## Stored items from a collection

= = =

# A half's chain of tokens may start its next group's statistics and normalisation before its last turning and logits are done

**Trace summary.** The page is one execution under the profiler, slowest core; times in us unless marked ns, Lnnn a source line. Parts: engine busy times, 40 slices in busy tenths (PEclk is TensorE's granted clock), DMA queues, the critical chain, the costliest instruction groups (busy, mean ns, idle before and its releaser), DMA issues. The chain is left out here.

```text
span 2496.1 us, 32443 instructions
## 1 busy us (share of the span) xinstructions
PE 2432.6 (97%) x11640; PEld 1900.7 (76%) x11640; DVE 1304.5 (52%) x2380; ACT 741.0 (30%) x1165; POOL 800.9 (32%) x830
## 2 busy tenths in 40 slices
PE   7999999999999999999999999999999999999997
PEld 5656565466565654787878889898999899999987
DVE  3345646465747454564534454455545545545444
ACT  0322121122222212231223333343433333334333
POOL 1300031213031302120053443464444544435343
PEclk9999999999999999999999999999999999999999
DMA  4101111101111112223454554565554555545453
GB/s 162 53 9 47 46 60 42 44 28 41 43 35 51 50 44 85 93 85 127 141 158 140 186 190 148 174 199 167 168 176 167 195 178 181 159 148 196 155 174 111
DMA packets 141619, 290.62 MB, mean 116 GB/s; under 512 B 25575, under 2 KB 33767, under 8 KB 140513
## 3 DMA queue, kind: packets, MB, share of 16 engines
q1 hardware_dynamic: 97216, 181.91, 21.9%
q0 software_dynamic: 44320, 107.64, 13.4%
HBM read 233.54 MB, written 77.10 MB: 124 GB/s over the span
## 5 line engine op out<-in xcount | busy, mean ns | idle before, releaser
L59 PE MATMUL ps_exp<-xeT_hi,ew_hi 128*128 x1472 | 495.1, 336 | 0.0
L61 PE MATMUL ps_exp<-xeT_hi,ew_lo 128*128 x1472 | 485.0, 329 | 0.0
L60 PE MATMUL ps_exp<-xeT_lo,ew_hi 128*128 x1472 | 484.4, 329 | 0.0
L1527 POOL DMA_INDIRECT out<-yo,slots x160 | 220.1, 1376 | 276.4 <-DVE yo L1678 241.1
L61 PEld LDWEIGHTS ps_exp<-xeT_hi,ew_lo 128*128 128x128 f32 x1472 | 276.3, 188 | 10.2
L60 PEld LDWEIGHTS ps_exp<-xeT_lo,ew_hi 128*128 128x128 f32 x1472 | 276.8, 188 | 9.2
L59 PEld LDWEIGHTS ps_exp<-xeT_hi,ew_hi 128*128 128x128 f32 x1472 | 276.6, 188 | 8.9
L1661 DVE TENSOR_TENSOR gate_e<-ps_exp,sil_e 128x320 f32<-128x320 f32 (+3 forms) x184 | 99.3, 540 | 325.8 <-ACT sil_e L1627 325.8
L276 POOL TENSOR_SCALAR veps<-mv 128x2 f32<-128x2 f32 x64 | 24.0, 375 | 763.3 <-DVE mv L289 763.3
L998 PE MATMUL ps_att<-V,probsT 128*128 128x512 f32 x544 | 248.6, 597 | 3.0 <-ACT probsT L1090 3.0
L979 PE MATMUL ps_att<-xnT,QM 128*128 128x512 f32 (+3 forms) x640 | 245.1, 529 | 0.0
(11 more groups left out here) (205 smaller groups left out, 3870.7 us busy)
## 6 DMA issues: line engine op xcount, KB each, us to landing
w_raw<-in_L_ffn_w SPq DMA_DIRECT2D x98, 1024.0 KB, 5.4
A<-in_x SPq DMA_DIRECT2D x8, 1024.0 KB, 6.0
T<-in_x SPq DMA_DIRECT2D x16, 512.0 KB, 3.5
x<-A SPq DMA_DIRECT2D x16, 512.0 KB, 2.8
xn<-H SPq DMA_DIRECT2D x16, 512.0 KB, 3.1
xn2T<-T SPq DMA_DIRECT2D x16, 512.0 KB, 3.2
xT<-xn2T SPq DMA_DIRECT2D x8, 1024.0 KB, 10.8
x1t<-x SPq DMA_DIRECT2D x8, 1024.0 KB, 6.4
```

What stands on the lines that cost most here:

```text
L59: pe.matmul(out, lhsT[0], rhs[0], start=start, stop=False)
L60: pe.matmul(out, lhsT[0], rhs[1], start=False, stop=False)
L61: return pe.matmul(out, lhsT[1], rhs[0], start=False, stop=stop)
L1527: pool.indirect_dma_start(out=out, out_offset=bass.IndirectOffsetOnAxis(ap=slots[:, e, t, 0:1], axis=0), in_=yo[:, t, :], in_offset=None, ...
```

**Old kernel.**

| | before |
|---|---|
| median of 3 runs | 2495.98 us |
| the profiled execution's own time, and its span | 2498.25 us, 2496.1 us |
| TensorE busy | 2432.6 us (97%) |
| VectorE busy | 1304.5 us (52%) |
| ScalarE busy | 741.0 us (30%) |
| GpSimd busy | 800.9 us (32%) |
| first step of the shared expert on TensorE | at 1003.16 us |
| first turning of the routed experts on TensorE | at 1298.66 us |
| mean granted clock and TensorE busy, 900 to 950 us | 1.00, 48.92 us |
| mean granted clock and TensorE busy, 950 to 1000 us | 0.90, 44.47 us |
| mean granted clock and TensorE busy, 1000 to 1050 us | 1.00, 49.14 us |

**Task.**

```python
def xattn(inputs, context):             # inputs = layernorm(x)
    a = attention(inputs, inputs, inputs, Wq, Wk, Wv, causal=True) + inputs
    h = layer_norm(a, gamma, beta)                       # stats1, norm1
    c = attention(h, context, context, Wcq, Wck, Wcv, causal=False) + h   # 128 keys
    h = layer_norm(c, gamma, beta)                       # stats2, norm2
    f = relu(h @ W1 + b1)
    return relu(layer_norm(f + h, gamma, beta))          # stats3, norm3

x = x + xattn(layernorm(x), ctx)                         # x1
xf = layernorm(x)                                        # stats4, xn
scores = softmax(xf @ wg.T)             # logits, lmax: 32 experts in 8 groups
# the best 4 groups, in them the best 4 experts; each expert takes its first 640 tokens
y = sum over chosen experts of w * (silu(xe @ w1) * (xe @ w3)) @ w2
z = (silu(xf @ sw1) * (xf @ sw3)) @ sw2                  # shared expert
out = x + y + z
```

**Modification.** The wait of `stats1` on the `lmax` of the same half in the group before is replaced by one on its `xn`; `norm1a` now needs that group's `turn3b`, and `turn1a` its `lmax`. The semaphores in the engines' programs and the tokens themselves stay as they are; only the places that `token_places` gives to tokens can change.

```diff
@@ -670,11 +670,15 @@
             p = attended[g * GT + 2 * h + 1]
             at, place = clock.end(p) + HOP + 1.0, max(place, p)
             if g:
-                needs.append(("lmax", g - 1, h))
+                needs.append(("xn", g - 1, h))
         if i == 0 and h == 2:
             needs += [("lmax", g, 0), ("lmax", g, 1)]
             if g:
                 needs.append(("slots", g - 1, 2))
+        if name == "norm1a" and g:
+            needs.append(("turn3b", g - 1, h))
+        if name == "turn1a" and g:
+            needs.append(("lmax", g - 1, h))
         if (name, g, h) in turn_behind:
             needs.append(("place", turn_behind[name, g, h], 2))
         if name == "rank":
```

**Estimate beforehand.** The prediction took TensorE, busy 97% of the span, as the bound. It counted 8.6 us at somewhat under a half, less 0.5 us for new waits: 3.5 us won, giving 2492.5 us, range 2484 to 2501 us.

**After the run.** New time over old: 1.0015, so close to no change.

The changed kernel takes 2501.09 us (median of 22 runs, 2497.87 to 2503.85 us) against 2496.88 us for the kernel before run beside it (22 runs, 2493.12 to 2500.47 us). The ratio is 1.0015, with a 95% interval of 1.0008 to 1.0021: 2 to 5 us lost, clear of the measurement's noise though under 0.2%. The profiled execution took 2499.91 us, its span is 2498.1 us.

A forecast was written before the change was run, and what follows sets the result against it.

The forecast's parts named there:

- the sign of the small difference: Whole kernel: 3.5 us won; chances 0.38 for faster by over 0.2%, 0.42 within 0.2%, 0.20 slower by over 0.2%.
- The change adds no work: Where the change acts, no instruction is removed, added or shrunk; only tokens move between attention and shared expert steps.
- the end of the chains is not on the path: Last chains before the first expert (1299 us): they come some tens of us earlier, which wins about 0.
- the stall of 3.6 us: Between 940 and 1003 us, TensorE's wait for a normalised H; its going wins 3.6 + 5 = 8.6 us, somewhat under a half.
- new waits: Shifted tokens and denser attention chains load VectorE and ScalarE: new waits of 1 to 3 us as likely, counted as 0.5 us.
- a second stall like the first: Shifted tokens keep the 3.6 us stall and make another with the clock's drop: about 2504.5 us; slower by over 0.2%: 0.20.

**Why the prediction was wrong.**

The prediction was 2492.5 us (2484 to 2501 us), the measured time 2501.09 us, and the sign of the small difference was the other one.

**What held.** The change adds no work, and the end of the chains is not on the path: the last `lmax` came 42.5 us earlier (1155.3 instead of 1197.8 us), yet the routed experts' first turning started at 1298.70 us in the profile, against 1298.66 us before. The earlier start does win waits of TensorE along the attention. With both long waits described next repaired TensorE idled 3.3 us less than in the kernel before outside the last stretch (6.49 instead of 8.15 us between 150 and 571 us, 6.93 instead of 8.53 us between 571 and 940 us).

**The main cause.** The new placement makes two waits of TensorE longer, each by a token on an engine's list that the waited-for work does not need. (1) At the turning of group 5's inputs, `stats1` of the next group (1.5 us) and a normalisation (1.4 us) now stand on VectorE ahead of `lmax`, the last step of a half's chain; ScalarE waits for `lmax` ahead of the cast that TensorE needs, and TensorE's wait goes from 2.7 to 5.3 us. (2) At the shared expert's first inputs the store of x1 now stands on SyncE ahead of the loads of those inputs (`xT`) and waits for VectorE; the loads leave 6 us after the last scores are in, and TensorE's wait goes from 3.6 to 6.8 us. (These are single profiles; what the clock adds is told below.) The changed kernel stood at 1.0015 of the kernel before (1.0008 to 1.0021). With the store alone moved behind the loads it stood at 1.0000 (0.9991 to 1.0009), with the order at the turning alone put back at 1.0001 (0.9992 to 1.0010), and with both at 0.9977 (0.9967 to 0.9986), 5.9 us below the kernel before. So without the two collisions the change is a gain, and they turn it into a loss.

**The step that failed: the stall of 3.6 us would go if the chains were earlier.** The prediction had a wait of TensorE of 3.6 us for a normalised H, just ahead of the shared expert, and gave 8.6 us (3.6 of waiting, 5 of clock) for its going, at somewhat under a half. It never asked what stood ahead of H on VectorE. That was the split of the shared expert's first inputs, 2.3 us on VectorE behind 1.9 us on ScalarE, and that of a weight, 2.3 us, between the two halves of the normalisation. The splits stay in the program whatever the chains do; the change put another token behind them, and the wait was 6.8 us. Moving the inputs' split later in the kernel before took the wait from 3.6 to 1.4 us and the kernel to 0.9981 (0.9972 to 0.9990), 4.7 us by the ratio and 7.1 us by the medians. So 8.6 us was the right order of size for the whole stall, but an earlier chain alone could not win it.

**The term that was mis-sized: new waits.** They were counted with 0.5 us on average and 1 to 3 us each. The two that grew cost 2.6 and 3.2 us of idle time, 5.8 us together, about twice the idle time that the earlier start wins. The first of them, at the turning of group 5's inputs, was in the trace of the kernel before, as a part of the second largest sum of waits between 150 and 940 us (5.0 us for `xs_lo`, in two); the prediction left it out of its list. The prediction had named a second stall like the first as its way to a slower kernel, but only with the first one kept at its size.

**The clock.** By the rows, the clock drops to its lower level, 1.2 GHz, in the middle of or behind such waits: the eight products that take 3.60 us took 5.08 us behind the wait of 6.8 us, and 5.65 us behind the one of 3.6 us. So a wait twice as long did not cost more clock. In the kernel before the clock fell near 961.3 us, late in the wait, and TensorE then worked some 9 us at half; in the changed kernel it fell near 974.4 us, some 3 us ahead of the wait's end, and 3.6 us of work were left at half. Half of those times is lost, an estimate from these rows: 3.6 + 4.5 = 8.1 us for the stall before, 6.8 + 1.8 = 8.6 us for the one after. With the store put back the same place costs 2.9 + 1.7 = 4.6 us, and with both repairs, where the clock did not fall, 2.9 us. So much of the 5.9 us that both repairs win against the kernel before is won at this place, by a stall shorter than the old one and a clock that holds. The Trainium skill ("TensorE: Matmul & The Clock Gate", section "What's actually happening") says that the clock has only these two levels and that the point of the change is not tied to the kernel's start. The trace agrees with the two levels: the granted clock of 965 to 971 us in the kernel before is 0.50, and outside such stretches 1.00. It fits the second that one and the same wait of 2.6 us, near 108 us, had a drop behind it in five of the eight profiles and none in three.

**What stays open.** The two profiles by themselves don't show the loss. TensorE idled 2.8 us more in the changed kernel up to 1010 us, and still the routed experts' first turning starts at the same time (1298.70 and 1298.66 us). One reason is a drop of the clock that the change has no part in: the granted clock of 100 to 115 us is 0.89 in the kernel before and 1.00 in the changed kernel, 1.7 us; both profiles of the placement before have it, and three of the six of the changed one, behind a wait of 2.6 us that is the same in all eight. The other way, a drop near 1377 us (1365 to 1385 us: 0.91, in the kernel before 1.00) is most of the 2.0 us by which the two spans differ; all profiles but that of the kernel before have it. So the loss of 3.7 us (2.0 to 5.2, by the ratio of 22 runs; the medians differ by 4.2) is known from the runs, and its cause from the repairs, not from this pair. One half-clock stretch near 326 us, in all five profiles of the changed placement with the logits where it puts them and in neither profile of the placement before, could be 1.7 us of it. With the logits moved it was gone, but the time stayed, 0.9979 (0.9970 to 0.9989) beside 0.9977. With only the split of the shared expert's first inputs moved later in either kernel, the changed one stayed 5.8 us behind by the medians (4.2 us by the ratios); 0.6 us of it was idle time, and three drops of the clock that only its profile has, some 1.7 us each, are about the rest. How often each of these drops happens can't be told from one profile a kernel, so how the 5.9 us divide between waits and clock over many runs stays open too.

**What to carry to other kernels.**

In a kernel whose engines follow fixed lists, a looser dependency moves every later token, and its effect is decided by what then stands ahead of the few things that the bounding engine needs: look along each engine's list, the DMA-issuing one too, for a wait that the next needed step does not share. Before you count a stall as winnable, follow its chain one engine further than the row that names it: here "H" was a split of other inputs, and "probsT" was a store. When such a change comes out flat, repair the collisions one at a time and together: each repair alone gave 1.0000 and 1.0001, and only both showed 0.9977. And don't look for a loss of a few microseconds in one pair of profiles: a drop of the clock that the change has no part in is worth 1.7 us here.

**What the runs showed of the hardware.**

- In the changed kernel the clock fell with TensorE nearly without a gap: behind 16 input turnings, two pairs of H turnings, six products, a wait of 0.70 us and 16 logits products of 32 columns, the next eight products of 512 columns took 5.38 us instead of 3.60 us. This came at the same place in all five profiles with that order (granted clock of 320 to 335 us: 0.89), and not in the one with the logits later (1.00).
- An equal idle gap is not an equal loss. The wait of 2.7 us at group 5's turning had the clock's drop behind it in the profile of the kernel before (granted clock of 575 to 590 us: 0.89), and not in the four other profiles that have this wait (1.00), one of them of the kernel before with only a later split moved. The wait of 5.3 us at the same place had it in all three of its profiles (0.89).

= = =

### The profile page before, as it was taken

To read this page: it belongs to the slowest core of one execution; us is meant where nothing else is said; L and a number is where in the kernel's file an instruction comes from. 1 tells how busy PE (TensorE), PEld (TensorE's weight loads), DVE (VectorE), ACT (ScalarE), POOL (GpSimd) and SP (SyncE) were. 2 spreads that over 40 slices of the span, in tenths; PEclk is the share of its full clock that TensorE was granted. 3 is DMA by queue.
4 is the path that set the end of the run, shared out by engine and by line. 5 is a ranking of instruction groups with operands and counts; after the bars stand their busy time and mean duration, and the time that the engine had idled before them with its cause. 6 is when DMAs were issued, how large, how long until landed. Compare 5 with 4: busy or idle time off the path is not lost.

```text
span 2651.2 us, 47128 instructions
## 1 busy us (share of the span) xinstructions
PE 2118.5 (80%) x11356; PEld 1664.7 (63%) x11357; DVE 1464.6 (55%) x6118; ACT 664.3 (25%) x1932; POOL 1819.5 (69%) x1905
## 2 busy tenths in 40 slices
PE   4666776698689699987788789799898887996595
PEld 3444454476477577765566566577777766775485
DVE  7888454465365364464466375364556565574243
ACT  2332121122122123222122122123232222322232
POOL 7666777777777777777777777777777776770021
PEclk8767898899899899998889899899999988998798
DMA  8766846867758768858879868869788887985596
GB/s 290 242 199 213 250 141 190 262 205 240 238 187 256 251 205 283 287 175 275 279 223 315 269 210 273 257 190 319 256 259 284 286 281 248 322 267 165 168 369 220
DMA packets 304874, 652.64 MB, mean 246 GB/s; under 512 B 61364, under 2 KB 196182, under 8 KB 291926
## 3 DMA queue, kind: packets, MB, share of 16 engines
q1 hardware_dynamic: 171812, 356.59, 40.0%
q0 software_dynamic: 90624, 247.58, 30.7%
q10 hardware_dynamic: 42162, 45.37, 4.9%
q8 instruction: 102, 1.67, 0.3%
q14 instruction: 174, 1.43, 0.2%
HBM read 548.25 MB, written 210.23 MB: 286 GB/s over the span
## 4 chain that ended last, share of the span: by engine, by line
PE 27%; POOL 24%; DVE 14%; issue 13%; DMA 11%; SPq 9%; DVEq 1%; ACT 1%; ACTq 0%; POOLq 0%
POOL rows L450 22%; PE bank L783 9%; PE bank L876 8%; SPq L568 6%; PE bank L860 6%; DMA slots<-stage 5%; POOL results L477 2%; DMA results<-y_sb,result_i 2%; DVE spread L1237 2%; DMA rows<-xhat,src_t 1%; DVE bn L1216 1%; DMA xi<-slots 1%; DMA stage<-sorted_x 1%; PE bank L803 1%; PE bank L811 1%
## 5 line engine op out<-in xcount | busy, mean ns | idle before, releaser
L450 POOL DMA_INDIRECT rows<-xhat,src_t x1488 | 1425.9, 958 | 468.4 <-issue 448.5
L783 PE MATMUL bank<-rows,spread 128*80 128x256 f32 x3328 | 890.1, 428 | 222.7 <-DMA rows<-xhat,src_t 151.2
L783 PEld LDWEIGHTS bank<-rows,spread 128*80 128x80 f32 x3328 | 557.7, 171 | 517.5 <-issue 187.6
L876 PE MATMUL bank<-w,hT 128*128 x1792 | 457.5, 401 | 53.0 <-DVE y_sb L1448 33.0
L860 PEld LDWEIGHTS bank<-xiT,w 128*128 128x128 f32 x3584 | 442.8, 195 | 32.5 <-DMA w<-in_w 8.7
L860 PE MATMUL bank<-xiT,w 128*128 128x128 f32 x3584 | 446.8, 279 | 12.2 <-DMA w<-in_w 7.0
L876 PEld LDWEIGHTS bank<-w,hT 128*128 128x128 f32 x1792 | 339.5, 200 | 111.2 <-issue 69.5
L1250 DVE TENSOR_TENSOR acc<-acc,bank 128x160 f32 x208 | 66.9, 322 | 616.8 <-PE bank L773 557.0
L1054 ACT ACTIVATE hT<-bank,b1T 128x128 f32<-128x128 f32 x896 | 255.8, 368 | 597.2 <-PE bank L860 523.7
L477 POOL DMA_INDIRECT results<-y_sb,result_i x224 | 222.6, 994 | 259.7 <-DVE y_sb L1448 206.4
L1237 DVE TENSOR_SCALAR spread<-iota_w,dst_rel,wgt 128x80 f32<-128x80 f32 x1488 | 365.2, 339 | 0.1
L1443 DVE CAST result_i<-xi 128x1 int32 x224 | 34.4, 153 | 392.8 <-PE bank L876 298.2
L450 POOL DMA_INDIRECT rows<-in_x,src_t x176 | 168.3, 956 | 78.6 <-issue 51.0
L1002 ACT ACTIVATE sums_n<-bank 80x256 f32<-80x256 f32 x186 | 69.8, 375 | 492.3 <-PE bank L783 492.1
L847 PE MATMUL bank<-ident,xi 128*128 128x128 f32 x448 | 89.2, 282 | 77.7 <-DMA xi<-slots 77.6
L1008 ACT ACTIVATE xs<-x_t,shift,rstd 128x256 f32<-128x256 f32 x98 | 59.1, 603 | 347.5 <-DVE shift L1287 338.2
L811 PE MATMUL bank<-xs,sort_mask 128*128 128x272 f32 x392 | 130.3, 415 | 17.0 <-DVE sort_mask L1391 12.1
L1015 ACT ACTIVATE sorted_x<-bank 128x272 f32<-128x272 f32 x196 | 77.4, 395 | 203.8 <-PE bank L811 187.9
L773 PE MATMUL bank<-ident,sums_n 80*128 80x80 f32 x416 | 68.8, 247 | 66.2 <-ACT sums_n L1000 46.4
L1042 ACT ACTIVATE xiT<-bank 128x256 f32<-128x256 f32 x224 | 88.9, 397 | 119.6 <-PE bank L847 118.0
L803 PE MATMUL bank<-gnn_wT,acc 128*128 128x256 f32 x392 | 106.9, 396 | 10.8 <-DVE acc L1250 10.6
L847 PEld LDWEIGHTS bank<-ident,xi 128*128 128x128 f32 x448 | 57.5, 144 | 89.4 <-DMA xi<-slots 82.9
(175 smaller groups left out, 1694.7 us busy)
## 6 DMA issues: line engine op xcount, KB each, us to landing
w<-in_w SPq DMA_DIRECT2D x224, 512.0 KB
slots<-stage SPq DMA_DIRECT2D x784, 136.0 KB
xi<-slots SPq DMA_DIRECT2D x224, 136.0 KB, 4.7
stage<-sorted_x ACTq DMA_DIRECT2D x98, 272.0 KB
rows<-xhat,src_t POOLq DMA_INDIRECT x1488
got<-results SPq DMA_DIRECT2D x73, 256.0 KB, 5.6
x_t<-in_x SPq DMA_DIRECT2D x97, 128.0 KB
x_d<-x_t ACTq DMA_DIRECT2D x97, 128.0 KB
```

= = =

## What is expected
An exact, complete copy of the lines above from the one with "to 2501 us." through the one with "to no change." is the whole answer.

## The answer
**Estimate beforehand.** The prediction took TensorE, busy 97% of the span, as the bound. It counted 8.6 us at somewhat under a half, less 0.5 us for new waits: 3.5 us won, giving 2492.5 us, range 2484 to 2501 us.

**After the run.** New time over old: 1.0015, so close to no change.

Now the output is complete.